Ah but Bertrand - that's precisely the point. Teachers know the pupils are progressing, because they are teaching them all the time. Informal assessment of what they understand and how they are doing happens in every lesson all the time. As it always has. That's not the same as standardised official tests or constant demands for 'data' from teachers about pupils.

BoboChic · 25/02/2016 12:10

Informal continuous assessment is great when teachers are good at their jobs.

It's awful when teachers are not good at their jobs.

mercifulTehlu · 25/02/2016 12:22

I guess so. But you could say that most things about school are bad if teachers are bad at their jobs. I tend to think that the vast majority of teachers are good at their jobs, but their ability to do their jobs really well is hindered by being treated as though all of them were bad teachers.

BertrandRussell · 25/02/2016 12:31

"Teachers know the pupils are progressing, because they are teaching them all the time"

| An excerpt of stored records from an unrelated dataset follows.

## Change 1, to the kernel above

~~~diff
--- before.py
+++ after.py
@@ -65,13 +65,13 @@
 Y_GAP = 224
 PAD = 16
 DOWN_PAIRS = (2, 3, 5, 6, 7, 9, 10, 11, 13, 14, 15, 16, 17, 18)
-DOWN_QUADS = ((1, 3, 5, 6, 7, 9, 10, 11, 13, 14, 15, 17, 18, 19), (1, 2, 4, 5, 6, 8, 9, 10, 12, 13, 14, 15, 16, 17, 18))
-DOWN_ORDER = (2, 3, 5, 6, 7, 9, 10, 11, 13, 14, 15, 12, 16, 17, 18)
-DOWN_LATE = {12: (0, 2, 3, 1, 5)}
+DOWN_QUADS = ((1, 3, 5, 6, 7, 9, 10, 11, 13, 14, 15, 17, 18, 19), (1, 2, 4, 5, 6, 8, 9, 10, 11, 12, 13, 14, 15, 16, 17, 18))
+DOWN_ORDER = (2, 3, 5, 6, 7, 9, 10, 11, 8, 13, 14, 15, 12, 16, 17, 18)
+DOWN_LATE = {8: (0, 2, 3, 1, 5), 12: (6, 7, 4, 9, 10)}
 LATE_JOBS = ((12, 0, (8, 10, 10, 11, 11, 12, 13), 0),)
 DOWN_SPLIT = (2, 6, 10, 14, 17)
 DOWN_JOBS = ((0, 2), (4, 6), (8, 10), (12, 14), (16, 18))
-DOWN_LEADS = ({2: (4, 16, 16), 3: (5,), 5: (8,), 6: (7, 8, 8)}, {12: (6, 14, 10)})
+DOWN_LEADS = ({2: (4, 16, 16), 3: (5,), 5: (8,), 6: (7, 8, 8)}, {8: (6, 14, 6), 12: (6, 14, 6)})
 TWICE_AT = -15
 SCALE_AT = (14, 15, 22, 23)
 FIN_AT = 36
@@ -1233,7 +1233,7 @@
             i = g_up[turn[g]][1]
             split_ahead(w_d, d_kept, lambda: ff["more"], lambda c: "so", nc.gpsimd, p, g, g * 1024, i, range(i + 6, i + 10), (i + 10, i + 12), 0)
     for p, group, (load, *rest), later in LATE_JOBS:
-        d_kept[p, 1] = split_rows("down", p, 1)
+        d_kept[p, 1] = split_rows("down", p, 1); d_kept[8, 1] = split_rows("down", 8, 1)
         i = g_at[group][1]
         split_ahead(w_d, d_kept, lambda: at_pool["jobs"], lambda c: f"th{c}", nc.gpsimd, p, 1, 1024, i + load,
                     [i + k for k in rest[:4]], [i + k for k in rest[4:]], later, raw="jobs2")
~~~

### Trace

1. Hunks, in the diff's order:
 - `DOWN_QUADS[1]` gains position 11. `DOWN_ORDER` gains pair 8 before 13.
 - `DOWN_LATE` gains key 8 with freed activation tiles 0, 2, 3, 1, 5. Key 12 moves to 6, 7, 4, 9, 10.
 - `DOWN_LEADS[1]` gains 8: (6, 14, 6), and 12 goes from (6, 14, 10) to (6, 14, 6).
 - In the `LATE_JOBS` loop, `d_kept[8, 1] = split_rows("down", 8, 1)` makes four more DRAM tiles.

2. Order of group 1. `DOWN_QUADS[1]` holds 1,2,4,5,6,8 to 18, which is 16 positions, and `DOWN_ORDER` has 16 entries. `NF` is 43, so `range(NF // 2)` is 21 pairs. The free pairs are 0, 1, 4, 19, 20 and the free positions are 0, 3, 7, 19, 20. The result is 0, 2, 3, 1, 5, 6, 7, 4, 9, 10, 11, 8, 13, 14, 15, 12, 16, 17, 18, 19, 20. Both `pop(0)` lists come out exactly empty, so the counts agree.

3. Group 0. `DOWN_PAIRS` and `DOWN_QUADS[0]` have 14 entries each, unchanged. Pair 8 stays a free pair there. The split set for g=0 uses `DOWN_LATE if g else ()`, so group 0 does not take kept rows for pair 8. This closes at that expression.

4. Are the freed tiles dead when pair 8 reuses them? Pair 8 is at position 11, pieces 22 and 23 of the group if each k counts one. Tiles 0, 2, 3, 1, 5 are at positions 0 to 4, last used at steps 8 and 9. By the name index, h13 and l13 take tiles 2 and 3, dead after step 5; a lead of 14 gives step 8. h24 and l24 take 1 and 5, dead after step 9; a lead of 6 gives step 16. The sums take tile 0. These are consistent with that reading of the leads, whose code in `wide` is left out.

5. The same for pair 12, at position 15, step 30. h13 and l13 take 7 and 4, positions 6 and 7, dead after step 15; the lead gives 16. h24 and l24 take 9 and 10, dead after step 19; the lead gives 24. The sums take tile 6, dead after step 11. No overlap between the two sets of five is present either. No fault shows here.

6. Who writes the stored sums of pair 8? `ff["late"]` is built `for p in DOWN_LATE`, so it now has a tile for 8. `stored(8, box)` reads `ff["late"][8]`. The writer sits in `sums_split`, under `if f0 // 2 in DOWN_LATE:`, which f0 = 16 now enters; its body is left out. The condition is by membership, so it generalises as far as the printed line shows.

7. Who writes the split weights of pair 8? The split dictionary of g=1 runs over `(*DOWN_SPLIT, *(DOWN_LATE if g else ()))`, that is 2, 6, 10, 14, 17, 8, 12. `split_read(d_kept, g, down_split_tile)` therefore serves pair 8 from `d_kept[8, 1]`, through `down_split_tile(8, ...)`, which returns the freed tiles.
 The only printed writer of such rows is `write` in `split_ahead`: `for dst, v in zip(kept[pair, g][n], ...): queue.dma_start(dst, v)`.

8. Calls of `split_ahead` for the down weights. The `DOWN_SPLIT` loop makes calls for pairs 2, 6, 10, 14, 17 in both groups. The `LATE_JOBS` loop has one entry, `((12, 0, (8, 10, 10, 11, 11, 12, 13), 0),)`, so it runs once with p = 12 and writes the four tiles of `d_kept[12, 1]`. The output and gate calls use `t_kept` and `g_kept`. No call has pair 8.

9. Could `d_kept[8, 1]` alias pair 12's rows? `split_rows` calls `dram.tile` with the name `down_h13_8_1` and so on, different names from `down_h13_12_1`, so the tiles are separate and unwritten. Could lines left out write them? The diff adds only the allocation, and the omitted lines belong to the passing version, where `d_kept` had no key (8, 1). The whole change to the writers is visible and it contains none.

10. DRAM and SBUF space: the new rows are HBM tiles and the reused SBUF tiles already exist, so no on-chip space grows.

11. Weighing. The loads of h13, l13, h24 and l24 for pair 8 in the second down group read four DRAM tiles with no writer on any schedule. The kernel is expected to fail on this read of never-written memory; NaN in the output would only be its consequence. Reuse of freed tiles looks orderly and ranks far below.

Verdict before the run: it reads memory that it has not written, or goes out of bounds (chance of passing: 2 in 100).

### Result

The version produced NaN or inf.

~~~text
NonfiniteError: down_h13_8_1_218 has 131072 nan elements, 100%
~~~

But how do parents know? And what if the teacher isn't doing their job properly? How would parents know then?

MumTryingHerBest · 25/02/2016 12:40

BertrandRussell Thu 25-Feb-16 12:31:00 But how do parents know? And what if the teacher isn't doing their job properly? How would parents know then?

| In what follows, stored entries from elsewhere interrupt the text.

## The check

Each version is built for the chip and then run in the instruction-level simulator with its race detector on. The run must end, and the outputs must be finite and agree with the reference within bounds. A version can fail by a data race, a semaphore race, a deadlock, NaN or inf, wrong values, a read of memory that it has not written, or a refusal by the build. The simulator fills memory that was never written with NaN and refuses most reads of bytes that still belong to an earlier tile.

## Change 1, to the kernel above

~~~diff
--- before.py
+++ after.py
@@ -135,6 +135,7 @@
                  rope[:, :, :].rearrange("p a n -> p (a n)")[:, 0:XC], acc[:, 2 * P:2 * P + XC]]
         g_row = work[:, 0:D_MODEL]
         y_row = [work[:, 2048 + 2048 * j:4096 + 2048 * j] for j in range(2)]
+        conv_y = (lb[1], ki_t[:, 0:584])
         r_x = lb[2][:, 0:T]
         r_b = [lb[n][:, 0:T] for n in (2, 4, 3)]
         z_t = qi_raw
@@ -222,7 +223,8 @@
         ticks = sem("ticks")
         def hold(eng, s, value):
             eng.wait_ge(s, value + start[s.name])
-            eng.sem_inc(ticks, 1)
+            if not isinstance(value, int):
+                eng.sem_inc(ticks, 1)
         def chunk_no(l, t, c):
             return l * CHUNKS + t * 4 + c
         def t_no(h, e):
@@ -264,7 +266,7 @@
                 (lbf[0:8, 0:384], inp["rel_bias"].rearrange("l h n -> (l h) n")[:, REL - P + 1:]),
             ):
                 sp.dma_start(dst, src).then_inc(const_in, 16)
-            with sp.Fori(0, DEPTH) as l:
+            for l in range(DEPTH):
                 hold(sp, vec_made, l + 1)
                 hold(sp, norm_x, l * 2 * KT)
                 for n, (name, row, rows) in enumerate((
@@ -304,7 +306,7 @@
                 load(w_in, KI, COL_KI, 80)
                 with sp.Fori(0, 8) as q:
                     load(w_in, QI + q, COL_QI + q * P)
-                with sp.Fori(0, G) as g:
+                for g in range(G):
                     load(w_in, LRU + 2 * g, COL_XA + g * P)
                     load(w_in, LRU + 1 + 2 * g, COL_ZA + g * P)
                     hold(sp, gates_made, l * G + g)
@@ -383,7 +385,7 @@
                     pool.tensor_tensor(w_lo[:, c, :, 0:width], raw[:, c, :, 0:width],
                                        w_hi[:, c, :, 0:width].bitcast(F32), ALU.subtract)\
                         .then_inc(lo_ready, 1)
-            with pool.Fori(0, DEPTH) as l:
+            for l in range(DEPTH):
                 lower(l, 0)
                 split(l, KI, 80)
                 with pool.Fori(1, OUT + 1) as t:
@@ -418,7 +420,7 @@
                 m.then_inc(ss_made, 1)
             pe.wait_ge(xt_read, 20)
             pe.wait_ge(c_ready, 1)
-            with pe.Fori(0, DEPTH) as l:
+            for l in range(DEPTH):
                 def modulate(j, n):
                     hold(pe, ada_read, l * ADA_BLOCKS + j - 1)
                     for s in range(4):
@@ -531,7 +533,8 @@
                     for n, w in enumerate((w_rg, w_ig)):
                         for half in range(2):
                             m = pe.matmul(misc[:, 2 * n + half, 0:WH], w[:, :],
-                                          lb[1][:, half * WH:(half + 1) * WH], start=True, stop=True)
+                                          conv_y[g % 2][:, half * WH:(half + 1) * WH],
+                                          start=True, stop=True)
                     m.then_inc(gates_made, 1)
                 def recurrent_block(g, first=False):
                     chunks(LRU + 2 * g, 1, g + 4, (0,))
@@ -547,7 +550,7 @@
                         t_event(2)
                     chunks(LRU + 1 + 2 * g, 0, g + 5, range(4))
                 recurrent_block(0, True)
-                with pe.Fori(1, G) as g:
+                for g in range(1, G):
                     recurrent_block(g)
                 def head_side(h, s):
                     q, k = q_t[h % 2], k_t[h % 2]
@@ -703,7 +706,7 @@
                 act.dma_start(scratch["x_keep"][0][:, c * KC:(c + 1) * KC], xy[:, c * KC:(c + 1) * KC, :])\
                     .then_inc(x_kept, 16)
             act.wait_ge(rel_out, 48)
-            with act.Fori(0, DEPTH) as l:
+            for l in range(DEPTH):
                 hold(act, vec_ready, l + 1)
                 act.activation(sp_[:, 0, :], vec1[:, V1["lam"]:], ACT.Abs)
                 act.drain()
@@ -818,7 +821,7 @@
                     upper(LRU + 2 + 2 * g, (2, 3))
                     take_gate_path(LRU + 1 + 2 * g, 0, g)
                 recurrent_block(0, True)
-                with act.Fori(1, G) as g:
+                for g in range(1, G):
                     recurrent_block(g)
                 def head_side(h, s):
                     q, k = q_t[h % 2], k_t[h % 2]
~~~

One thing is for sure, they certainly won't know from the assessments that are currently carried out in schools.

mercifulTehlu · 25/02/2016 12:53

At all the schools I've worked I've worked in recently the parents get regular updates on progress. This doesn't need to be based on standardised tests though. And I'd be interested to see how often parents think they should be updated on progress.

My dd starts secondary school in September. I'd be perfectly happy with a couple of reports and a parents' evening per year. I'll be able to look at her exercise books and ask her how she's getting on. I definitely don't need a half-termly breakdown of levels and sub-levels (not that they exist any more). If I'm concerned I will speak to the school. I also don't need to be told 'In her SATS she achieved level blah, so by the end of year 9 she should be at level blah'. It doesn't work like that, however much the government and senior management would like to think it does.

God I can't believe I'm going back into this rigmarole next week! I wonder what my new school's policies are like... The craziness of the level of accountability and paperwork is making lots of teachers opt for supply teaching - no ties, walk out when you've had enough. No wonder schools are finding it so hard to employ decent permanent staff. Loads of schools don't even advertise jobs in the TES any more - they just go straight through agencies and the teachers are technically employed by the agency (usually at a lower rate of pay). That's what I'm about to do. Lower pay, but at least if it's hellish I can walk out without a backward glance. Poor kids Sad.

mercifulTehlu · 25/02/2016 13:00

And that's another thing (going back to the private vs state subject). There is no reason in theory why teachers in private schools should be better, and many people used to say they were worse. Not any more. Because the good, experienced state school teachers are quitting or going the supply route. Whereas if I were lucky enough to get a job in a decent private school (against massive competition, I expect) , I would be staying there until I retire, and would make damn sure they would want to keep me until I did. Sadly I have moved to a county that has almost no private schools .

BertrandRussell · 25/02/2016 13:01

"There is no reason in theory why teachers in private schools should be better,"

I don't think anyone who knows anything about the subject would say they necessarily are now. Some of them are- some of them aren't. It's just often an easier gig.

mercifulTehlu · 25/02/2016 13:28

Yes, I agree it's an easier gig, but I think the gap is growing wider. And people like my dh, who is state school through and through and has always said he'd never sell out on his principles and go over to the dark side, are thinking that maybe they were a little hasty.